→ Try it: Quote the entries below from the line with "## Change 1, to the kernel above" through the line with "second[n0 - 1]", both ends included, and only those lines.

→ Exercise inputs:
————
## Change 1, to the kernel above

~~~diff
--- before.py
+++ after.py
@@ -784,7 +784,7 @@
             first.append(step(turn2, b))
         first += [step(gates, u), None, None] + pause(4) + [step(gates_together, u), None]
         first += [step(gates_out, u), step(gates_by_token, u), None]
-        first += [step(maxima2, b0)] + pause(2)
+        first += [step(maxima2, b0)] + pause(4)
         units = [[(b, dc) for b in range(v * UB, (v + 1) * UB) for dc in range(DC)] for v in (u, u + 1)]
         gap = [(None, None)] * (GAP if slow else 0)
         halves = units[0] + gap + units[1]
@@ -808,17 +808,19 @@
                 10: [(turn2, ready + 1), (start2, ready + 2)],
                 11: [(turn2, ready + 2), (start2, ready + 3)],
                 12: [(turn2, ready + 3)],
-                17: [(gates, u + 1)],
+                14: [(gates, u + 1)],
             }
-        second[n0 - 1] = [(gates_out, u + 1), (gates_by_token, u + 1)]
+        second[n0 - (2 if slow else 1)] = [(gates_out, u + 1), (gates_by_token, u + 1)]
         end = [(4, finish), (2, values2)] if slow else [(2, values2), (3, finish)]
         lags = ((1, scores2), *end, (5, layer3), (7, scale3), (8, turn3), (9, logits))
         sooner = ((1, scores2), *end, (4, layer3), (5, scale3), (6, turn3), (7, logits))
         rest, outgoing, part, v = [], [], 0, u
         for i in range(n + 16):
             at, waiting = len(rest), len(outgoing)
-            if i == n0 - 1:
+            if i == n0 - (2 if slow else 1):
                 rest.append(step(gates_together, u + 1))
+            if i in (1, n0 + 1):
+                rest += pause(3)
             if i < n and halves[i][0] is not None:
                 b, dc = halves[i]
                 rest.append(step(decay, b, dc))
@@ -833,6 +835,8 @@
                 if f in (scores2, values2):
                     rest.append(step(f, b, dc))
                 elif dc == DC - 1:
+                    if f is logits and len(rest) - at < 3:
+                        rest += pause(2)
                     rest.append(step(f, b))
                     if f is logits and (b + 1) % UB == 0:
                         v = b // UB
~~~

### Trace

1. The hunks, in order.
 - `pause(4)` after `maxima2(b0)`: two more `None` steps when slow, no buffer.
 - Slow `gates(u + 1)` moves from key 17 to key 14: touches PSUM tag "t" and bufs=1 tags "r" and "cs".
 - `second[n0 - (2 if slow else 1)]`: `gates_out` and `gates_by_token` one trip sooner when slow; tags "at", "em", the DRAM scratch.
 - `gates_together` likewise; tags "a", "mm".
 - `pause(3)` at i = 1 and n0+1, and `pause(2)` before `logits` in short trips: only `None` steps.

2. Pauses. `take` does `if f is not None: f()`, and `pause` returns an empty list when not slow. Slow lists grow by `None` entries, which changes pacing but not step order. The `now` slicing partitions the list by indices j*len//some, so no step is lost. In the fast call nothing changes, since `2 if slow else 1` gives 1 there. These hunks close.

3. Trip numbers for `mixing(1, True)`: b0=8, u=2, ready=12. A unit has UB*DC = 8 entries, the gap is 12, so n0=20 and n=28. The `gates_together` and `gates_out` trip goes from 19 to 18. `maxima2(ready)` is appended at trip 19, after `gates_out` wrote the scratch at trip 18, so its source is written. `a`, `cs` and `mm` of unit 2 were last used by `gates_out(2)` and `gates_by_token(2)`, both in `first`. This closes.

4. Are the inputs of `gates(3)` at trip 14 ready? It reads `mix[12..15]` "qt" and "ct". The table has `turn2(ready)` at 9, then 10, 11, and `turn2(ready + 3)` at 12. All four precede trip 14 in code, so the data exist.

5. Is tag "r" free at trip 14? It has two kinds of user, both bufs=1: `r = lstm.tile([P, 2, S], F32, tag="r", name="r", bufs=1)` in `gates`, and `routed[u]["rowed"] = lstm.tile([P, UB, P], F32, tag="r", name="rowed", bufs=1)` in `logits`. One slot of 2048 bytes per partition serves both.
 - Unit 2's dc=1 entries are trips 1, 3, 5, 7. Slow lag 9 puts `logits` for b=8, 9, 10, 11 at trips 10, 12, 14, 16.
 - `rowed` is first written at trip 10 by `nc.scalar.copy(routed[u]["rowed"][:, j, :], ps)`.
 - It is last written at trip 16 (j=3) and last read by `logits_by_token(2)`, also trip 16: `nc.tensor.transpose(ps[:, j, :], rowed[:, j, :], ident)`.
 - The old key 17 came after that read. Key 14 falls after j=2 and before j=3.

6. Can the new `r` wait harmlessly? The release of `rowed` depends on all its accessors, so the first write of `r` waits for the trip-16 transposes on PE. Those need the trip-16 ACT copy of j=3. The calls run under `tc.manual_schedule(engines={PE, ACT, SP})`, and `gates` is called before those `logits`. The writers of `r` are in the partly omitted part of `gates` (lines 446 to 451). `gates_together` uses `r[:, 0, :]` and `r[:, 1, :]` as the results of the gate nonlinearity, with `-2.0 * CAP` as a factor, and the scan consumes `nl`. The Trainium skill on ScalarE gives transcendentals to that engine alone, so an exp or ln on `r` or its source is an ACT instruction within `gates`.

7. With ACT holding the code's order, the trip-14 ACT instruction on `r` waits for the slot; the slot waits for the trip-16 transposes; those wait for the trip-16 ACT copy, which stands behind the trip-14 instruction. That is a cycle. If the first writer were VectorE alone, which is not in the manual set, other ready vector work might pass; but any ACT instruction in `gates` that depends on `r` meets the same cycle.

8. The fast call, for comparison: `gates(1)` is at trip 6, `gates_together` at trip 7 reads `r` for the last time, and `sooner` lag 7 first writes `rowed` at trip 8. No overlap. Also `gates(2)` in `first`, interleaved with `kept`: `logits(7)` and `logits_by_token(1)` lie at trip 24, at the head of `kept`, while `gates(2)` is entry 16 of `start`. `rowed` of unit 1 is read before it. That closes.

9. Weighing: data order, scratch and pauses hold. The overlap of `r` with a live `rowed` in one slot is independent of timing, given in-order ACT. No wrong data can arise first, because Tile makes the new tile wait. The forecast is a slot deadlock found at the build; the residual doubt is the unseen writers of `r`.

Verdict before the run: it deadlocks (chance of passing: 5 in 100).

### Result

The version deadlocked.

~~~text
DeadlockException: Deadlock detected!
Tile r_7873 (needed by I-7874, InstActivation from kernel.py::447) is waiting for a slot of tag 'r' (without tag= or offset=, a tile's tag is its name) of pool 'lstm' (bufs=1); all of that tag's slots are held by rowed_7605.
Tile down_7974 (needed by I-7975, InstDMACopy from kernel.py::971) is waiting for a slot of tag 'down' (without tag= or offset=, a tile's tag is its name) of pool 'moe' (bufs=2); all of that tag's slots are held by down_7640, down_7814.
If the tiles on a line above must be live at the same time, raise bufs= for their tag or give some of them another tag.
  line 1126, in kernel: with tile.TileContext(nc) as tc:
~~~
————
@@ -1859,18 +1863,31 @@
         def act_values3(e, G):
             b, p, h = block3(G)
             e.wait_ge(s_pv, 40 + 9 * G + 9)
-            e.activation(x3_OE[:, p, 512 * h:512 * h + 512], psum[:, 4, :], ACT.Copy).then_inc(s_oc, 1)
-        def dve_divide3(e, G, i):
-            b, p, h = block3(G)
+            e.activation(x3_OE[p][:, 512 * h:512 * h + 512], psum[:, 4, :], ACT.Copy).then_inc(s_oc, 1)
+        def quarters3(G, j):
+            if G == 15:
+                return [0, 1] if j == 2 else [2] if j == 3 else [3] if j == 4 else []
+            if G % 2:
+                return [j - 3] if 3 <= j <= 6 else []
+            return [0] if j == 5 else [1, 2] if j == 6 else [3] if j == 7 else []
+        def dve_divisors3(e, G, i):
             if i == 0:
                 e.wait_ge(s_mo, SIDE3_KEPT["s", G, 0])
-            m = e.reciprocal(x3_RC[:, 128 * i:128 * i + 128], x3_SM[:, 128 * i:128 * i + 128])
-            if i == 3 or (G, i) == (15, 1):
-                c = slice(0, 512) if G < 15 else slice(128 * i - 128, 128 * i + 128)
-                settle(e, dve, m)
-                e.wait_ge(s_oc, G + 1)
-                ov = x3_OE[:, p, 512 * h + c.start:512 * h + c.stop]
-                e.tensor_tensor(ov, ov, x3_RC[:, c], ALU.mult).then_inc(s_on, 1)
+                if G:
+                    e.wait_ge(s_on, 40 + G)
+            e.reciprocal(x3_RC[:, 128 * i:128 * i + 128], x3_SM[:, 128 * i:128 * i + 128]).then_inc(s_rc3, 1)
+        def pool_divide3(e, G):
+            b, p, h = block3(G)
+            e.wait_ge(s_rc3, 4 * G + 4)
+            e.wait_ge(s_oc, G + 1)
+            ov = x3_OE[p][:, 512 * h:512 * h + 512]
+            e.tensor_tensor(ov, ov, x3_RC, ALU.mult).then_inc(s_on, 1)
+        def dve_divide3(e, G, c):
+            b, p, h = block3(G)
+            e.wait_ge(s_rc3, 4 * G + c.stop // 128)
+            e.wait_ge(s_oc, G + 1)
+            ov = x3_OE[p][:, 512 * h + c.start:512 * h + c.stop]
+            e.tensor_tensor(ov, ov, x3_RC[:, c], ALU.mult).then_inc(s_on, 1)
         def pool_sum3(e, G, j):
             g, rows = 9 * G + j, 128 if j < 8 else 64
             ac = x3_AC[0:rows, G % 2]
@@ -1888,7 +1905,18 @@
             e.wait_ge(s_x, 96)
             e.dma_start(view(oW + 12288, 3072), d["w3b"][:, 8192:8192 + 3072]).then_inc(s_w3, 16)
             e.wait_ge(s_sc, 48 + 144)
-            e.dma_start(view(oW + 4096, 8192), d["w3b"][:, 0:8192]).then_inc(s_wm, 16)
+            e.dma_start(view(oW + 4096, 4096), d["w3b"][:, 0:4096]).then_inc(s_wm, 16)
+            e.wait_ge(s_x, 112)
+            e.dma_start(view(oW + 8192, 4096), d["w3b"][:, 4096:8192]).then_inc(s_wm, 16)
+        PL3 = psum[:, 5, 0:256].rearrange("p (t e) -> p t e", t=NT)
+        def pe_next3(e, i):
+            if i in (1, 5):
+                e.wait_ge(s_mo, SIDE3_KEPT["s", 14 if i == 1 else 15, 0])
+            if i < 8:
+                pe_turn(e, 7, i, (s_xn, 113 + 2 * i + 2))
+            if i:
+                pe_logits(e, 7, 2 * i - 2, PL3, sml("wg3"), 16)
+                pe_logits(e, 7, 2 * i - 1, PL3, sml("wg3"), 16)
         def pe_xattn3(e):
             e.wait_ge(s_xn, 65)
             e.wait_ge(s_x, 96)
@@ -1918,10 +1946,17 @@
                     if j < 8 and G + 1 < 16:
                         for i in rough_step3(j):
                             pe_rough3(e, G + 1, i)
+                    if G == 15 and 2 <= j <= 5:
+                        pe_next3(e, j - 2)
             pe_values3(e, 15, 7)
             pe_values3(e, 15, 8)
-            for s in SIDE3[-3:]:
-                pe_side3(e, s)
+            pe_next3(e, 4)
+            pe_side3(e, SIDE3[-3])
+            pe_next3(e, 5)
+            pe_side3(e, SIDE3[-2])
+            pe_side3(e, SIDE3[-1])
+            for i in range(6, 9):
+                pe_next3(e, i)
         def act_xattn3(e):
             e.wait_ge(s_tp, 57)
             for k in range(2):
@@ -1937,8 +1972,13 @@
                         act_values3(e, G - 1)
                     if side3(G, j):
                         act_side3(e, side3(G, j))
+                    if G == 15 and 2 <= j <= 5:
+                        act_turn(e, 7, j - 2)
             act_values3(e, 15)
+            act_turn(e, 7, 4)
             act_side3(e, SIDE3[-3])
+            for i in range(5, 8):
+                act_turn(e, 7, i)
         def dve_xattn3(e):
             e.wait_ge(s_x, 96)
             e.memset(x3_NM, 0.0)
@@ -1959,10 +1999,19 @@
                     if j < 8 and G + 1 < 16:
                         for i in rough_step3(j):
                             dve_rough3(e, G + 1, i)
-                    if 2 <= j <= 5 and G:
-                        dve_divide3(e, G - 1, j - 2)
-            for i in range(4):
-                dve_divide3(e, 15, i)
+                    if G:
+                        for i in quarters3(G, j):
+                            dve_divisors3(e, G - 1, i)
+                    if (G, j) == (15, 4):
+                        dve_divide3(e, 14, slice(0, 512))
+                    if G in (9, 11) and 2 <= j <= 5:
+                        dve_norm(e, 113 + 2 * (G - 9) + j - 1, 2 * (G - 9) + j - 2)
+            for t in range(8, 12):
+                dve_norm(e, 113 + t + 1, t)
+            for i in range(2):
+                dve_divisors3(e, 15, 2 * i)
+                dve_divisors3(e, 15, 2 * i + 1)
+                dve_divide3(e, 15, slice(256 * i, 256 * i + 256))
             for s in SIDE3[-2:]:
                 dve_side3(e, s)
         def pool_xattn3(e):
————
→ Response below:
## Change 1, to the kernel above

~~~diff
--- before.py
+++ after.py
@@ -784,7 +784,7 @@
             first.append(step(turn2, b))
         first += [step(gates, u), None, None] + pause(4) + [step(gates_together, u), None]
         first += [step(gates_out, u), step(gates_by_token, u), None]
-        first += [step(maxima2, b0)] + pause(2)
+        first += [step(maxima2, b0)] + pause(4)
         units = [[(b, dc) for b in range(v * UB, (v + 1) * UB) for dc in range(DC)] for v in (u, u + 1)]
         gap = [(None, None)] * (GAP if slow else 0)
         halves = units[0] + gap + units[1]
@@ -808,17 +808,19 @@
                 10: [(turn2, ready + 1), (start2, ready + 2)],
                 11: [(turn2, ready + 2), (start2, ready + 3)],
                 12: [(turn2, ready + 3)],
-                17: [(gates, u + 1)],
+                14: [(gates, u + 1)],
             }
-        second[n0 - 1] = [(gates_out, u + 1), (gates_by_token, u + 1)]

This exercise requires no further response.